*** Opening SOURCE DATA ***

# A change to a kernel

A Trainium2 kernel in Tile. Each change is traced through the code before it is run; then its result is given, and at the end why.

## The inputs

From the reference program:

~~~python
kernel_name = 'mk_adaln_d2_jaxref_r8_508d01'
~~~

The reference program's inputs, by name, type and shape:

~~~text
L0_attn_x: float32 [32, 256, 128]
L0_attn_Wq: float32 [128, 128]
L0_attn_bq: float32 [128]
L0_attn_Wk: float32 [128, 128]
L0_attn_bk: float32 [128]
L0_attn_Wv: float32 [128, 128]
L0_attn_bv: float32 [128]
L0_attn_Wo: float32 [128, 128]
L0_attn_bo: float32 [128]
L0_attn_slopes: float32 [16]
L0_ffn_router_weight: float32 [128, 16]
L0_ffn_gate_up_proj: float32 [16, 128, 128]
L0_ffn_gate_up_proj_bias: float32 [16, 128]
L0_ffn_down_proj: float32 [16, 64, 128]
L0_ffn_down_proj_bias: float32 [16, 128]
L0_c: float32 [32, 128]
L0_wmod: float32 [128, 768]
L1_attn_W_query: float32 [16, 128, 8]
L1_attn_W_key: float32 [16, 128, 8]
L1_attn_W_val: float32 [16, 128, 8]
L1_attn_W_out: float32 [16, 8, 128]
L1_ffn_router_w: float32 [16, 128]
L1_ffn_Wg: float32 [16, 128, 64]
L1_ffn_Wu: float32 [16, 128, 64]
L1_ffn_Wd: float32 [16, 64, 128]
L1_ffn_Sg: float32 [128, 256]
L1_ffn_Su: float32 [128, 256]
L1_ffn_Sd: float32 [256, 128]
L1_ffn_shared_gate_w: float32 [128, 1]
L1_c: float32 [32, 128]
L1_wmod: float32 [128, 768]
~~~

*** Closing SOURCE DATA ***

WORK REQUEST
Copy out only the lines of the records above from the one with "L0_attn_Wk: float32 [128, 128]" through the one with "L0_ffn_gate_up_proj: float32 [16, 128, 128]", exactly as they stand, both included.

THE COMPLETED TASK
L0_attn_Wk: float32 [128, 128]
L0_attn_bk: float32 [128]
L0_attn_Wv: float32 [128, 128]
L0_attn_bv: float32 [128]
L0_attn_Wo: float32 [128, 128]
L0_attn_bo: float32 [128]
L0_attn_slopes: float32 [16]
L0_ffn_router_weight: float32 [128, 16]
L0_ffn_gate_up_proj: float32 [16, 128, 128]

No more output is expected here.